Propaganda at its best (Cal Thomas) 
“Last week, ABC News allowed entertainer Rosie O’Donnell to take over two hours of airtime for a one-sided infomercial promoting ‘gay adoptions.’ All of the elements required for breaking down what few social norms remain regarding the family structure were present on ‘Primetime Thursday.’ First, the celebrity factor. In our postmodern, post Christian, post objective truth generation, celebrity equals credibility. Celebrities have replaced God. When they speak, some people think the rest of us should listen.... Rosie is right because she says so. She says President and Laura Bush are wrong when they say that the ideal setting for a child is in a home with a mother and father. End of discussion. The celebrity goddess has spoken.... There are credible scientific, legal and religious arguments against ‘gay adoptions.’ ABC didn’t present them because if they had, Rosie O’Donnell would not have appeared on ‘Primetime Thursday.’ This was journalism at its worst but propaganda at its best.”

They Died for Lack of a Head Scarf (Mona Eltahawy) 
“The fire was a tragedy that could have struck anywhere. Fifteen girls between ages 13 and 17 were trampled to death and 52 others were hurt when a blaze swept through their school.... Firefighters told the Saudi press that morality police forced girls to stay inside the burning building because they were not wearing the head scarves and black cloaks known as abayas that women must wear in public in that kingdom. One Saudi paper said the morality police stopped men who tried to help the girls escape the building, saying, ‘It is sinful to approach them.’ Girls died because zealots at the gate would rather see them burn than appear in public dressed inappropriately.... What kind of virtue is it to allow girls to die in a fire because of what they were not wearing? Whose Islam is it that allows these men to dilute the faith I and millions of others cherish for its teachings of compassion and justice to nothing more than a dress code and sexual segregation? I grew up learning God is merciful and that faith was based on choice — you could not force actions on anyone in the name of religion.”

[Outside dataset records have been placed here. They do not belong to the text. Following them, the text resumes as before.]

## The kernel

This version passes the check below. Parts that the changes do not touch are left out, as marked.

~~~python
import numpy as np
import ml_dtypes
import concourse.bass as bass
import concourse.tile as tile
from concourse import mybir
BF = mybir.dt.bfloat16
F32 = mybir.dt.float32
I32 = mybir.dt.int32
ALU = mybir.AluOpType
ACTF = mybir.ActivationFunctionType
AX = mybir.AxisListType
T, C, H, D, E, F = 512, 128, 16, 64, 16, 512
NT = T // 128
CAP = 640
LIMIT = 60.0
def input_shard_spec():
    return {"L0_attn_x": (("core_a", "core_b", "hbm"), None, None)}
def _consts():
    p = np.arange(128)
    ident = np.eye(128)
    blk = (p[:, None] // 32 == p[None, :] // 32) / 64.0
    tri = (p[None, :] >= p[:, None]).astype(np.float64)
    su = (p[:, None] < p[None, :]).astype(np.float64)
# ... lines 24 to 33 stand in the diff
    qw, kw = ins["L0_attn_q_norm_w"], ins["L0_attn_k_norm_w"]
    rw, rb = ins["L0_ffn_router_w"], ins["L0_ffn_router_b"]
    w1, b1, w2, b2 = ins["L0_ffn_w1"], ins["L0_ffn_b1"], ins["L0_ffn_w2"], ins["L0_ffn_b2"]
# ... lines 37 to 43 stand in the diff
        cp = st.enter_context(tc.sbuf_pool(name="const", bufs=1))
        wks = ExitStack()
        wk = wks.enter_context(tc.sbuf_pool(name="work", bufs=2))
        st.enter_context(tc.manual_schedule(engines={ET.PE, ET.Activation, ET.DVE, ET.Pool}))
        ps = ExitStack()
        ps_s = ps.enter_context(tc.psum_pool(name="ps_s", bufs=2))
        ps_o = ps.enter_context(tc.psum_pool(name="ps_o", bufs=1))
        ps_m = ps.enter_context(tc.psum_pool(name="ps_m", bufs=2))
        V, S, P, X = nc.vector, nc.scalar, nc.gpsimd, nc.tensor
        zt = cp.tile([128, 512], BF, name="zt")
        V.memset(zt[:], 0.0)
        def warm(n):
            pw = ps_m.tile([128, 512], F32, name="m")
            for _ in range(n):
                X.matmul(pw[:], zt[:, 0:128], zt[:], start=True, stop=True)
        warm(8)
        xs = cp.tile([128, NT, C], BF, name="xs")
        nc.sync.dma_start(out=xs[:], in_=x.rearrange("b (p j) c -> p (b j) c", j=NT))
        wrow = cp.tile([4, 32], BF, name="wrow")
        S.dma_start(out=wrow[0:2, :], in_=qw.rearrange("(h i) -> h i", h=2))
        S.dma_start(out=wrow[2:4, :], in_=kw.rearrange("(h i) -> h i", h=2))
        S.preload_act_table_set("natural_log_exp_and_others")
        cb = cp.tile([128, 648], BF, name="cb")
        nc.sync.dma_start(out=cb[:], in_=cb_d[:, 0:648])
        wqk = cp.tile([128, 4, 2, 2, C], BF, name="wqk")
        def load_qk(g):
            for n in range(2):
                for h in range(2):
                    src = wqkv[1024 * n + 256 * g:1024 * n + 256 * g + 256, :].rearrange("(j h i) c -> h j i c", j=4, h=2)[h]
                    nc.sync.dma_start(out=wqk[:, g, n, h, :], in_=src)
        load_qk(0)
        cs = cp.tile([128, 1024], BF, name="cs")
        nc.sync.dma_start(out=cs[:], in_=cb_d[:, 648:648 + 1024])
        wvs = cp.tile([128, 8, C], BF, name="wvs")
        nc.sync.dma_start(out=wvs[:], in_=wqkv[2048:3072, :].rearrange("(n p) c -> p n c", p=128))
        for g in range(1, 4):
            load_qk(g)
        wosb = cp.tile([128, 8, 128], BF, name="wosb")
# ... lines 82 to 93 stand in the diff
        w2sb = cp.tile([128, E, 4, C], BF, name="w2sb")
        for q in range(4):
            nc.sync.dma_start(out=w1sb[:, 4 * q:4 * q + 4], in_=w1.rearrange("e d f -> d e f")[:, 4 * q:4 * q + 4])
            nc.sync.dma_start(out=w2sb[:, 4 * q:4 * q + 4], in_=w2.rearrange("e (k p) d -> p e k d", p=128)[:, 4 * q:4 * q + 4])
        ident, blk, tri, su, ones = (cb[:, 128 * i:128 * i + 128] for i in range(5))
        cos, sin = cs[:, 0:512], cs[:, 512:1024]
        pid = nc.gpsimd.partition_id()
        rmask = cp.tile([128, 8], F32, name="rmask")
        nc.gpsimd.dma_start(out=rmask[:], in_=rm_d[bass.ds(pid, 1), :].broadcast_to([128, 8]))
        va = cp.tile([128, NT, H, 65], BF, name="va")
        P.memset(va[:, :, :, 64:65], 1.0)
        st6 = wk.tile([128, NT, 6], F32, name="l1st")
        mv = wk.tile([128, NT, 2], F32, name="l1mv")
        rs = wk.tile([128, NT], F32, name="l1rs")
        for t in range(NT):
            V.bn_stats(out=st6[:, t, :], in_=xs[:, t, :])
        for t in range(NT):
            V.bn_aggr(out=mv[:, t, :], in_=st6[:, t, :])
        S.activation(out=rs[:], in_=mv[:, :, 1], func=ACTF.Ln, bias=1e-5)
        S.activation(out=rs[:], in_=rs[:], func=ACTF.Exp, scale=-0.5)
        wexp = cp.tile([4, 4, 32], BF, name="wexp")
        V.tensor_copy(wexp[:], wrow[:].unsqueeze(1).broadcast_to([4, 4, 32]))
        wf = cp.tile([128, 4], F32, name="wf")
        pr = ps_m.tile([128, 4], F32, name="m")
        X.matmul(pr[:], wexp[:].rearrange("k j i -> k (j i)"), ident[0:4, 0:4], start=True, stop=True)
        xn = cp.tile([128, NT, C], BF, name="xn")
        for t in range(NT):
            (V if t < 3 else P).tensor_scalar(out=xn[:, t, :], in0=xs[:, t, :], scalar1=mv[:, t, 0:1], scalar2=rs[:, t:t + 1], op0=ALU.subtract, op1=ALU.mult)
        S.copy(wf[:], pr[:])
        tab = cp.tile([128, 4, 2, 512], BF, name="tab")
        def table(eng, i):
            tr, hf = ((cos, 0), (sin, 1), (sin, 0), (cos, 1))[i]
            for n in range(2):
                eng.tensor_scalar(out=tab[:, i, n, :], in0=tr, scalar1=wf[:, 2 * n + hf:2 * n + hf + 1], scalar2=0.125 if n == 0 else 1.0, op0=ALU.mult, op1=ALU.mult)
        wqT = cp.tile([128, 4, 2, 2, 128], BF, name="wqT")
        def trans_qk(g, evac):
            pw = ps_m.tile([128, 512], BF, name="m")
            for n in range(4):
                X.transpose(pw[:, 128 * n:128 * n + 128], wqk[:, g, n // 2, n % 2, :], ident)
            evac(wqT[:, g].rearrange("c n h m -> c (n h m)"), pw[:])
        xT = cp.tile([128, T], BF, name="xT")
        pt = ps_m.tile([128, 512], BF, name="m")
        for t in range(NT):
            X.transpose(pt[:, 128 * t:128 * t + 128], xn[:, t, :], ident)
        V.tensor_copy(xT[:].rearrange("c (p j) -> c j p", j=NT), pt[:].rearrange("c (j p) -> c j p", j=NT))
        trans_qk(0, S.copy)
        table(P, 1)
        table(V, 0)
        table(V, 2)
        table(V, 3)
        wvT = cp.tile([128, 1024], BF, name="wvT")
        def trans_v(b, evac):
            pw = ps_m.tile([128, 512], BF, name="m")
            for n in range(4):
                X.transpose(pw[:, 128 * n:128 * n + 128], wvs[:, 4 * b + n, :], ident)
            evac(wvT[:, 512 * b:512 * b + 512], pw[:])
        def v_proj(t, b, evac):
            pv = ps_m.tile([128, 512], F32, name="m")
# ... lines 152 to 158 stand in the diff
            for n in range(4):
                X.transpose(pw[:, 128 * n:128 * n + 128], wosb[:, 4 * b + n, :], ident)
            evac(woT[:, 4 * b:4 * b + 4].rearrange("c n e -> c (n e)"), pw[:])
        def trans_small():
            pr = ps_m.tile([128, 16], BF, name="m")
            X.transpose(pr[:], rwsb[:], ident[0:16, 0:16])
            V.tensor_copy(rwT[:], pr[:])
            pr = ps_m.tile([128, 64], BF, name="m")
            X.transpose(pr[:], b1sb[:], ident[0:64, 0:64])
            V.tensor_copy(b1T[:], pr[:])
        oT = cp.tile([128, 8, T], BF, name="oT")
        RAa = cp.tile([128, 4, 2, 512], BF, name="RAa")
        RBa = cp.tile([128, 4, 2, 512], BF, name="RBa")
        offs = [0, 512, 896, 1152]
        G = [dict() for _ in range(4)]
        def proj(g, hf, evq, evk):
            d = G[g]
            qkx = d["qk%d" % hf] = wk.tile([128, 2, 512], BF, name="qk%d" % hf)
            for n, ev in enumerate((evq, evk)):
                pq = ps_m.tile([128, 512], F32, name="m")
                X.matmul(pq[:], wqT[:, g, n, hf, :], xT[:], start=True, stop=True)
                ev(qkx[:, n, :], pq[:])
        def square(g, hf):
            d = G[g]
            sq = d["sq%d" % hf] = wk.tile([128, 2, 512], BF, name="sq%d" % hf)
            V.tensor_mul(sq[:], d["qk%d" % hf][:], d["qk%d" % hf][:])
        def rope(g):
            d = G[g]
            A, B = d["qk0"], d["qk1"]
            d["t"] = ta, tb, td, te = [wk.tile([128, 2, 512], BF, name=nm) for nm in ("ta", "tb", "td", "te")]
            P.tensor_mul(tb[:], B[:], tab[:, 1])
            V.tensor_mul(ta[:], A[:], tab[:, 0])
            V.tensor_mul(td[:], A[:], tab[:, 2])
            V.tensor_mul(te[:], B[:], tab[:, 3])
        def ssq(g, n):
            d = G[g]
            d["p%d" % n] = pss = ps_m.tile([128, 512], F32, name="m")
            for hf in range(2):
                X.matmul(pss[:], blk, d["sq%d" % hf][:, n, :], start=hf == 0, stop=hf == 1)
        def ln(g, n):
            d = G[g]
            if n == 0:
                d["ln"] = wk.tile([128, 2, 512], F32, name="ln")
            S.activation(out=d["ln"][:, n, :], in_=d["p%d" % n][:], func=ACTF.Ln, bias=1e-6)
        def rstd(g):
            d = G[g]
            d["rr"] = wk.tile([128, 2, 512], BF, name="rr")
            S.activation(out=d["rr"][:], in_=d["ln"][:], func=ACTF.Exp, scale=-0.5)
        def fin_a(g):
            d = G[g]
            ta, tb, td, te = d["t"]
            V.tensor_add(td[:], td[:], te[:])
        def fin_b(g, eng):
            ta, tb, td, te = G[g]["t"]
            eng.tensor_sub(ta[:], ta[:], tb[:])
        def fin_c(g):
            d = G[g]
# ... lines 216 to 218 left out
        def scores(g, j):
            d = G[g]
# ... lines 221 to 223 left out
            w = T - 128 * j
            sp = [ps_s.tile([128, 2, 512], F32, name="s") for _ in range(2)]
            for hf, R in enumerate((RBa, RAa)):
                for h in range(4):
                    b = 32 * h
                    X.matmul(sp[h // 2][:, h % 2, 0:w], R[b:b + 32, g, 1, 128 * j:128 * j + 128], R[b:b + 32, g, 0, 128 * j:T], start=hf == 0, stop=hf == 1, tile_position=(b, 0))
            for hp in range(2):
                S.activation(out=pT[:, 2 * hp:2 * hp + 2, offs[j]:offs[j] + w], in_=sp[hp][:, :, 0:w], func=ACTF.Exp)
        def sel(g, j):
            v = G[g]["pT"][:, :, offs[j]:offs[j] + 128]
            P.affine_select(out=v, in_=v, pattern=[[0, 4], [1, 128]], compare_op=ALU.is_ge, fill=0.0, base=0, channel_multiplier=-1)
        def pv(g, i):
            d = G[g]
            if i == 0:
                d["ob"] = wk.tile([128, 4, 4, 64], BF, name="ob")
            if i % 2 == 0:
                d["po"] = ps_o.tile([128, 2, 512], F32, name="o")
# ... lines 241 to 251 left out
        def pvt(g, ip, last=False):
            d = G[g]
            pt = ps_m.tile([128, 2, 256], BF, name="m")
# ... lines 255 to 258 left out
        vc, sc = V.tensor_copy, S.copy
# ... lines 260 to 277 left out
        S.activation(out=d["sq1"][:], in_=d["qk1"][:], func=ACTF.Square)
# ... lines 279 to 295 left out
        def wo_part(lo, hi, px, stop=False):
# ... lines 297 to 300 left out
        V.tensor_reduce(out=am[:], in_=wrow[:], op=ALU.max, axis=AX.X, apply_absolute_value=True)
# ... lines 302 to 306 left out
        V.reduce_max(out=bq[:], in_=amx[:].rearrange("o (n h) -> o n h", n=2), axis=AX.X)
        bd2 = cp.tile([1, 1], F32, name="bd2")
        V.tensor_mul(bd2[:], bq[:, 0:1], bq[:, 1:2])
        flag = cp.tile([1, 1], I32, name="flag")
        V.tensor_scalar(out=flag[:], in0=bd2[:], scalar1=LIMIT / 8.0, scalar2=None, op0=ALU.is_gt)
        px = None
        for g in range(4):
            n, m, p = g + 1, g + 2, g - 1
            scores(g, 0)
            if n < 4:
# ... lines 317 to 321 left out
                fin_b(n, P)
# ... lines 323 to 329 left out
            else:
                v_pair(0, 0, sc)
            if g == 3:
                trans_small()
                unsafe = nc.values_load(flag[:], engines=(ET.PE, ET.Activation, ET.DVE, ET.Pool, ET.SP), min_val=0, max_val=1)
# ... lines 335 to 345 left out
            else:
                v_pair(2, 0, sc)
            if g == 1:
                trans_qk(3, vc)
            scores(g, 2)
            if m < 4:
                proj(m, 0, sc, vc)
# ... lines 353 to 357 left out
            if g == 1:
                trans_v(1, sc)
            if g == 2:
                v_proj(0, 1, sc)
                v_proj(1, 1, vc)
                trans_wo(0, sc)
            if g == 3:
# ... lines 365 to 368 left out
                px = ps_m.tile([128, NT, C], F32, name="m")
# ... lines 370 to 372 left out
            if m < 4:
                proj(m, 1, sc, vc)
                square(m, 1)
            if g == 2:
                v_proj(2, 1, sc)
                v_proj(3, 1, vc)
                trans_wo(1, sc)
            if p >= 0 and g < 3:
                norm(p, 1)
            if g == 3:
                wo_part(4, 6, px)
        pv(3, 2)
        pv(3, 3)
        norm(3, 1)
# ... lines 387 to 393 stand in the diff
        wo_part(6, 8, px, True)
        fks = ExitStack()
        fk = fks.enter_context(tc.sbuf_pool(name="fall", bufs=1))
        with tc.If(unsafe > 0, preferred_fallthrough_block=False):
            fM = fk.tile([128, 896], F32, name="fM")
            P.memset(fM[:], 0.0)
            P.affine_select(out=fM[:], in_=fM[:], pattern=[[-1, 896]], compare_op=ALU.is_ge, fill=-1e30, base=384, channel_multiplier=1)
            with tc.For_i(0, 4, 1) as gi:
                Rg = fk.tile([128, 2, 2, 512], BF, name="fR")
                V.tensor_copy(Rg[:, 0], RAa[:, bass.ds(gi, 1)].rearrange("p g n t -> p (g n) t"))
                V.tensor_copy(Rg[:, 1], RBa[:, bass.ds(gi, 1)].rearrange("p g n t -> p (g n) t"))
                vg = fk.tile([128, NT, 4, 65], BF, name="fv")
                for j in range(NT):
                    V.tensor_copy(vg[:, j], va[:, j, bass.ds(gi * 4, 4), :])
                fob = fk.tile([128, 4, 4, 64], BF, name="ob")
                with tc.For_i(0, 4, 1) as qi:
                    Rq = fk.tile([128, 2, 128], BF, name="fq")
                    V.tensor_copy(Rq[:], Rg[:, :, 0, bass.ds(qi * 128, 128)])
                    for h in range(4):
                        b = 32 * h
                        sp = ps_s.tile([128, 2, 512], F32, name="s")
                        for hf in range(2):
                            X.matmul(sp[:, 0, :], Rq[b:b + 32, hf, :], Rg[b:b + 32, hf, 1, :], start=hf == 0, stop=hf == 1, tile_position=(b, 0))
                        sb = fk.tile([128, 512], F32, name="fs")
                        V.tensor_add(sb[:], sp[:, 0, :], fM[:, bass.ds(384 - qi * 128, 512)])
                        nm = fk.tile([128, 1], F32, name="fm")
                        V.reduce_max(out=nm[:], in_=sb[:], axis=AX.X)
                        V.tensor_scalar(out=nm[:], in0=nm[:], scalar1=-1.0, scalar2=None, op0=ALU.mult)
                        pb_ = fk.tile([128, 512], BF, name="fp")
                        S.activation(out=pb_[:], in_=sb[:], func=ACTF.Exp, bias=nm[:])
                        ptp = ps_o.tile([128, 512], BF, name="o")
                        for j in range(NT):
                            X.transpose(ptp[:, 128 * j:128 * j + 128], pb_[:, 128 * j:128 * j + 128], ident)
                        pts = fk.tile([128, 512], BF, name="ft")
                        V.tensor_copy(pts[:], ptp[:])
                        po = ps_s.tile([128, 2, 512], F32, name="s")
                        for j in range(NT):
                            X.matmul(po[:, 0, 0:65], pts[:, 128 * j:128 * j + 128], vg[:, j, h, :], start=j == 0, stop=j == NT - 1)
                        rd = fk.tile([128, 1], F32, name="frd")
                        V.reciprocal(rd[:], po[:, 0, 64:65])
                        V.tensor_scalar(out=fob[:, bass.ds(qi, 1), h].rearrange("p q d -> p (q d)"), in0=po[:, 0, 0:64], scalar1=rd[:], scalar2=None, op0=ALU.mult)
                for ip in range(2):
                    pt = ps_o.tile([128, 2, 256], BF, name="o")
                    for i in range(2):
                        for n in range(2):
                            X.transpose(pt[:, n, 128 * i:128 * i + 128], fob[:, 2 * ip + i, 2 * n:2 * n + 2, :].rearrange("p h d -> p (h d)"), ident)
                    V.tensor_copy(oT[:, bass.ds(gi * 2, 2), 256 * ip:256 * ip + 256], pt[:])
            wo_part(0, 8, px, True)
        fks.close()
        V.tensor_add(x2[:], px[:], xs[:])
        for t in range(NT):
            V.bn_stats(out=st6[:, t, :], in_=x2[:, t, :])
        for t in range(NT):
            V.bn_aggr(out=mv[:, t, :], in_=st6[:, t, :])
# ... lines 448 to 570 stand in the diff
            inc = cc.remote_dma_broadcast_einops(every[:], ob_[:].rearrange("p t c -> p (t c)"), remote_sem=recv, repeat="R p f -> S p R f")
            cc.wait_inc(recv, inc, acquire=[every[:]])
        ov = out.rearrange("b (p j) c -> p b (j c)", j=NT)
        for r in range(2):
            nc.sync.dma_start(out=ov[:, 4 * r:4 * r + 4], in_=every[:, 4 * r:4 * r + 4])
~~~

Zero tolerance means educators cannot practice what they teach (Dave Lieber) 
“I keep waiting for Rod Serling to pop out in the story of L.D. Bell High School student Taylor Hess and tell us it is another episode from his old television show, The Twilight Zone. Hess was expelled from school because his grandmother’s bread knife was found in his pickup parked on school property.... ‘What they’re trying to do is incomprehensible,’ Robert Hess, Taylor’s father, told me. ‘I just can’t believe it. Zero tolerance doesn’t mean zero brains. You have to use your judgment.’ .... This is so sad, what our public education system has been reduced to, as administrators and teachers try to cope with the very real threat of student violence. We have taken away from them the very concepts that we try to teach our children. We have removed their ability to use their own good judgment, their reasoning powers and their ability to make decisions on a case-by-case basis. If justice is not examined on a case-by-case basis, then it is not true justice.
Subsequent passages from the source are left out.